Incentive Compensation Considerations During the COVID-19 Pandemic

Alerts / March 23, 2020

Public company boards face myriad unforeseen issues due to the COVID-19 pandemic. Among these issues is how to keep their key employees incentivized to maintain and advance the corporate agenda during this crisis (when their minds, like ours, are likely on matters closer to home). Public company boards and their compensation committees have to assess incentive compensation on a regular basis, and at least annually. The economic uncertainty and market volatility caused by the pandemic now require public company boards and compensation committees to evaluate their incentive compensation programs and practices in light of such uncertainty and volatility and to make adjustments if required. Below are some key incentive compensation considerations for managing these circumstances:

  • Share Availability. Assess whether your equity award pools have sufficient shares to cover upcoming grants. As stock prices drop, equity award pools may be depleted more rapidly than anticipated, rendering prior burn rate projections obsolete. If adequate pool shares are not available, you may want to amend your plan to increase the number of shares. This, of course, requires shareholder approval. If you have not filed a proxy statement for your 2020 annual meeting, you may want to propose an equity plan amendment to address these higher-than-anticipated burn rates.
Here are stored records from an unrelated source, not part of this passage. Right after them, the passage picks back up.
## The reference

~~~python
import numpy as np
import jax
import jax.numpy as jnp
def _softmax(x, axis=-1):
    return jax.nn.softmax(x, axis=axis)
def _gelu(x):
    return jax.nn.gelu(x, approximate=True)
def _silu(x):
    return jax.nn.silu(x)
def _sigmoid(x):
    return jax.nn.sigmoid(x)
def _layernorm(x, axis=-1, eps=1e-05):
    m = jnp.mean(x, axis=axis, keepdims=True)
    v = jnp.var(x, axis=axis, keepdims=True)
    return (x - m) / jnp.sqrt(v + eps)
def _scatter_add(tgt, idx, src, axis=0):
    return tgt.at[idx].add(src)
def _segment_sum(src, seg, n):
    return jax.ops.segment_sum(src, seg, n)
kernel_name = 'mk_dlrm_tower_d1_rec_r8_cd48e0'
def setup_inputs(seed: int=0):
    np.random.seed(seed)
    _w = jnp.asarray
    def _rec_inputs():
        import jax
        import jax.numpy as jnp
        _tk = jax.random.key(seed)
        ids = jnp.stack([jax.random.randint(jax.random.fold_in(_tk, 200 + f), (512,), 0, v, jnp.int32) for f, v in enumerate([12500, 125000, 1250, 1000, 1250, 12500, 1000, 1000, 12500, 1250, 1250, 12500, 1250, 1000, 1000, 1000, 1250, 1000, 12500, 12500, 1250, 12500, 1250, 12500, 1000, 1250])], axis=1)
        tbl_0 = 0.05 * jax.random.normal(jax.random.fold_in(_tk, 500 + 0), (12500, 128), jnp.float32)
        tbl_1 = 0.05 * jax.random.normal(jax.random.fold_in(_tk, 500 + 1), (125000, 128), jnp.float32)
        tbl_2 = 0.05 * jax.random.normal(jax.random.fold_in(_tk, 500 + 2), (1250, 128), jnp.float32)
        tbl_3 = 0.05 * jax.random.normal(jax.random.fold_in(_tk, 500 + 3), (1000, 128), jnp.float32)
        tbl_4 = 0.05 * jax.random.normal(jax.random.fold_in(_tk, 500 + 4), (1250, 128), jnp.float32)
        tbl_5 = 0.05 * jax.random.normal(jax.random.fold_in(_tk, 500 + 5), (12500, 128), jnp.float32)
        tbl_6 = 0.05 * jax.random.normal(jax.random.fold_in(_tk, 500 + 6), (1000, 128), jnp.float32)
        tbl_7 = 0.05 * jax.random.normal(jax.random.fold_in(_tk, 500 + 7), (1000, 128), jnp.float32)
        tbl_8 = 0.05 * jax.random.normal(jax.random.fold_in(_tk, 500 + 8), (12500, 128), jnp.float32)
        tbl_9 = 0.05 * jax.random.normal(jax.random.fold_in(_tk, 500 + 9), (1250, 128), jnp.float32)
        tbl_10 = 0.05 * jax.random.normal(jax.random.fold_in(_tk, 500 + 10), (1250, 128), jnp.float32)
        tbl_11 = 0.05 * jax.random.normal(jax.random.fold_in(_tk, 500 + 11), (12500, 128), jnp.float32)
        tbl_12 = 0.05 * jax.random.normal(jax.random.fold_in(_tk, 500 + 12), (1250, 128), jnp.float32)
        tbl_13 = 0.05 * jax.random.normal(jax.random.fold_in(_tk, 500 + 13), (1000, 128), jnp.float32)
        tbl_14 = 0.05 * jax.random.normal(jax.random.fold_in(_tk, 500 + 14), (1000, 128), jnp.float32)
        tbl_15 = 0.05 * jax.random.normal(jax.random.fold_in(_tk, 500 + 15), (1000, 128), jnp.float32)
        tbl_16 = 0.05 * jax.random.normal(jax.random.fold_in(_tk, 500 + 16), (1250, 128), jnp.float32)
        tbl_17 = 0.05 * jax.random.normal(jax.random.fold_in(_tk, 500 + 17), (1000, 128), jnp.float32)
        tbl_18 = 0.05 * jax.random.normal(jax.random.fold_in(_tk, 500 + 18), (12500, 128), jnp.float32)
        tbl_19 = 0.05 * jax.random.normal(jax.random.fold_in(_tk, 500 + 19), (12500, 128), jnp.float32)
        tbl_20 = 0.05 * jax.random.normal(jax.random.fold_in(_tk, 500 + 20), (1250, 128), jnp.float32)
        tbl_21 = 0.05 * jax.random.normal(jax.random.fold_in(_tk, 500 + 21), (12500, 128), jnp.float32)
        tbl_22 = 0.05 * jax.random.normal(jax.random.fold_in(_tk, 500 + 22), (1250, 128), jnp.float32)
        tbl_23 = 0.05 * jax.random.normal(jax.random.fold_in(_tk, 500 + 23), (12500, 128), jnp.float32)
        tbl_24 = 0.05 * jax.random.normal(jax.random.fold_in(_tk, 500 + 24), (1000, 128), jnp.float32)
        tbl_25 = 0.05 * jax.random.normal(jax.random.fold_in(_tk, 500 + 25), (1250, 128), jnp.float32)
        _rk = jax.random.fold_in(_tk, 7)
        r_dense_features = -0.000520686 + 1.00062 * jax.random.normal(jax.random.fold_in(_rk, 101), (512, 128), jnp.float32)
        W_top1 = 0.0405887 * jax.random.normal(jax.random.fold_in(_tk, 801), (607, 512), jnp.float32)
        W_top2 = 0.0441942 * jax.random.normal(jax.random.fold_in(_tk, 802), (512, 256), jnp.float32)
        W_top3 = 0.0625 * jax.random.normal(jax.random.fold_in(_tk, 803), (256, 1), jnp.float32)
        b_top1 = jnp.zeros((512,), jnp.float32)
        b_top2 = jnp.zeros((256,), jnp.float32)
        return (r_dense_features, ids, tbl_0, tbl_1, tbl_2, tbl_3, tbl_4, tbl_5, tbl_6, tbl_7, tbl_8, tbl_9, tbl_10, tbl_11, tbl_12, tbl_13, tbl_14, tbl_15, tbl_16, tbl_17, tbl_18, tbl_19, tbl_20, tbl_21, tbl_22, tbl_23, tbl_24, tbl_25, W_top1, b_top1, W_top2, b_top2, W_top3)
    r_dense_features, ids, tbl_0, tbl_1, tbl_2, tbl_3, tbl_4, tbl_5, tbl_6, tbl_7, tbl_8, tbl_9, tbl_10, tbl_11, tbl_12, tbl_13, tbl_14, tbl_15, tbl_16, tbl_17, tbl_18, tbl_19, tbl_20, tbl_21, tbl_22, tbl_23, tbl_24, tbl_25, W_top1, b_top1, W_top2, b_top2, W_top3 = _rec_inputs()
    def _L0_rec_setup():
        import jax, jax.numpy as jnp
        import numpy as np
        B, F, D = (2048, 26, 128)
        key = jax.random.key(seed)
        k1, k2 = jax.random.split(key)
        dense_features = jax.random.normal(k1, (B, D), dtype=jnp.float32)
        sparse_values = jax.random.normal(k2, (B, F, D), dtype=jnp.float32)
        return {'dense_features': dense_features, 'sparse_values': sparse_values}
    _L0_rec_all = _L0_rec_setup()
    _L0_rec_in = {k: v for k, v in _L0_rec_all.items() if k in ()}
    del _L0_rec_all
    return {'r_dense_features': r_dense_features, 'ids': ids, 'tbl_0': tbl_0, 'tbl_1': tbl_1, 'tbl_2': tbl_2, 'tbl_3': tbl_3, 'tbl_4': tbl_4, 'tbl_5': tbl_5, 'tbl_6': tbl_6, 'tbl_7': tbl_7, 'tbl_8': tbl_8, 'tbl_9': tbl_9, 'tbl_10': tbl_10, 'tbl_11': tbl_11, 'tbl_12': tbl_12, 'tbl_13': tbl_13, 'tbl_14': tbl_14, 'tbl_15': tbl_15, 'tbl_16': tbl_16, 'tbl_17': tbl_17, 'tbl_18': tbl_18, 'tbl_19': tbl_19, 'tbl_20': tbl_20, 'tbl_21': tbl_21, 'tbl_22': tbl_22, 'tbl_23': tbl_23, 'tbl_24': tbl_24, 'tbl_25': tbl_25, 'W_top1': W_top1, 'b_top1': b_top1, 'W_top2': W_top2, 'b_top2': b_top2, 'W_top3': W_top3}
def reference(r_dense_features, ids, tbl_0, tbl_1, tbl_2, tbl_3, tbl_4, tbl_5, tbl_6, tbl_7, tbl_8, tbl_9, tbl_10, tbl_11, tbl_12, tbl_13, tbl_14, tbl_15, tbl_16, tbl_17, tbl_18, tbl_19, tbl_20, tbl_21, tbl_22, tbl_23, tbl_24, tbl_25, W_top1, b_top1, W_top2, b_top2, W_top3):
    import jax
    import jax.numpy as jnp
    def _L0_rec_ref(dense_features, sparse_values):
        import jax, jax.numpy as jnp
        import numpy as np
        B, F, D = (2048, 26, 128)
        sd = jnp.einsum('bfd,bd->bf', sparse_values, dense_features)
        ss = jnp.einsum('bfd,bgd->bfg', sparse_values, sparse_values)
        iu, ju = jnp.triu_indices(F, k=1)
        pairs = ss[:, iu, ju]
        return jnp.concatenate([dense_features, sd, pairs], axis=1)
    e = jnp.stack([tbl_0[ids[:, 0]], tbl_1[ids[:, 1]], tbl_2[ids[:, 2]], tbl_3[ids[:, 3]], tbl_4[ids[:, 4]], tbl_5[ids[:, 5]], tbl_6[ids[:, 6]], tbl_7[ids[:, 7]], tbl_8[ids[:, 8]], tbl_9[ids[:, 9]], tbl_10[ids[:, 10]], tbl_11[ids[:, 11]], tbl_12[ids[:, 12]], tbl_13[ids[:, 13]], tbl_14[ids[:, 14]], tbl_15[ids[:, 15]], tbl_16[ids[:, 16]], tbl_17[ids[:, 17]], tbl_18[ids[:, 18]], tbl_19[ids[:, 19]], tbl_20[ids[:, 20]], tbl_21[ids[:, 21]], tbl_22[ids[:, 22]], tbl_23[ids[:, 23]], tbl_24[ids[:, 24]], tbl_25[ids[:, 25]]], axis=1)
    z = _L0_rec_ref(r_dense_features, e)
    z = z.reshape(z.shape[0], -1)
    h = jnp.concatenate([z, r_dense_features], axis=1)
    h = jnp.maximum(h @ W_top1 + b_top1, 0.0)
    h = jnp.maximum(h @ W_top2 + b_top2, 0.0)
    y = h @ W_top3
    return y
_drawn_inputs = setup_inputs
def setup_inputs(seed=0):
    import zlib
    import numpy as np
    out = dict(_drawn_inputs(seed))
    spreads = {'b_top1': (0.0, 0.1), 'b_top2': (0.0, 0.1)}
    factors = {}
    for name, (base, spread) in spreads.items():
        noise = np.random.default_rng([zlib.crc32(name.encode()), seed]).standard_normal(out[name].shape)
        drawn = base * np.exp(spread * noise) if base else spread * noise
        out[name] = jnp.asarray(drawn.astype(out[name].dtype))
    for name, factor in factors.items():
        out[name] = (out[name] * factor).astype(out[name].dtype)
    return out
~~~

If your 2020 annual meeting has come and gone, you may want to consider convening a special shareholder meeting to approve an equity plan amendment.
  • Equity Award Mix; Option Repricing. Reassess the mix of equity awards – the percentage of full share grants versus option grants – and consider whether any outstanding stock options should be repriced given recent market volatility. Applicable listing rules require shareholder approval of option repricing, unless your equity plan expressly authorizes it, which is unlikely.
  • Grant Dates.
    • If you have an annual equity award grant date coming up, consider delaying it. If you use grant date fair market value for equity awards, the number of shares subject to upcoming awards may be significantly higher than expected due to declining stock prices. Delaying the grant date could address this issue (assuming that the markets calm down and stock prices return to normal levels). Review your plan documents to confirm that they do not contain restrictions on grant timing.
    • Stagger award grants over a one-year period (i.e., on a quarterly basis). This may reduce the adverse effect of market volatility on the number of shares subject to each award (assuming, as above, that the markets calm down).
  • Pricing. Use a trailing average price, rather than a daily closing price, to set the exercise price. This could address any pricing irregularities arising from extreme market fluctuations. Review plan documents to determine whether alternative pricing methodologies are available. Keep in mind too that for options to be exempt from Section 409A of the Internal Revenue Code, the fair market value used to determine the exercise price may not be determined by a trailing average of more than 30 consecutive trading days (other equity awards may use a longer period and, given market volatility, it may be advisable to do so).
  • 2020 Performance Metrics
    • If you have not set 2020 performance metrics for your incentive compensation programs, you may want to consider:
      • Delaying setting performance targets, given the uncertain economic climate, until more information becomes available about the near- and long-term impacts of the pandemic. Recent amendments to Section 162(m) of the Internal Revenue Code allow more flexibility in the timing of performance goals – i.e., calendar year companies no longer have to set such targets by March 31 in order for the related compensation to qualify as “performance based.”
      • Setting performance targets based upon the current and projected impact of the pandemic on the company’s operations and stock price, if known, using alternative performance metrics, or using less formulaic approaches to assessing performance.
      • Drafting plan provisions that permit the plan administrator to adjust performance targets, if necessary, in light of pandemic-related impacts. Any such provisions must be properly drafted and narrowly tailored so that they do not transform performance-based compensation into discretionary compensation.
    • If you have set 2020 performance metrics, it may be best to “sit tight” and not rush to make any adjustments. Although it will seem in the near term that adjustments must be made, the full economic impact of the pandemic is not known at this time. If you make any adjustments now, and things change further, which they probably will, you may be forced to make additional adjustments at later dates. If you choose to make adjustments now, confirm that your plan documents permit such adjustments for extraordinary events. You should also consult with your auditor and tax advisor to determine whether such adjustments will trigger charges and/or other tax and accounting consequences.

In addition to the considerations described above, you must also be mindful of employee sentiment and morale, employee communications, proxy guidelines issued by proxy advisory firms, particularly with respect to incentive compensation (for example, how any changes to your performance targets will impact next year’s say-on-pay vote), and SEC disclosure obligations. If you materially amend an equity compensation plan or award to adjust performance metrics in light of the pandemic, you will need to report such amendment under Item 5.02(e) of Form 8-K if (a) your executive officers participate in the plan or award, (b) the amendments to the plan or award are material and (c) the plan does not contain the adjustment provisions discussed above. In addition, any changes to performance metrics for your “named executive officers” will need to be disclosed in your next annual meeting proxy statement. This disclosure, which will likely be reviewed by proxy advisory firms, should contain a detailed explanation of the reasoning behind any changes to performance targets or awards.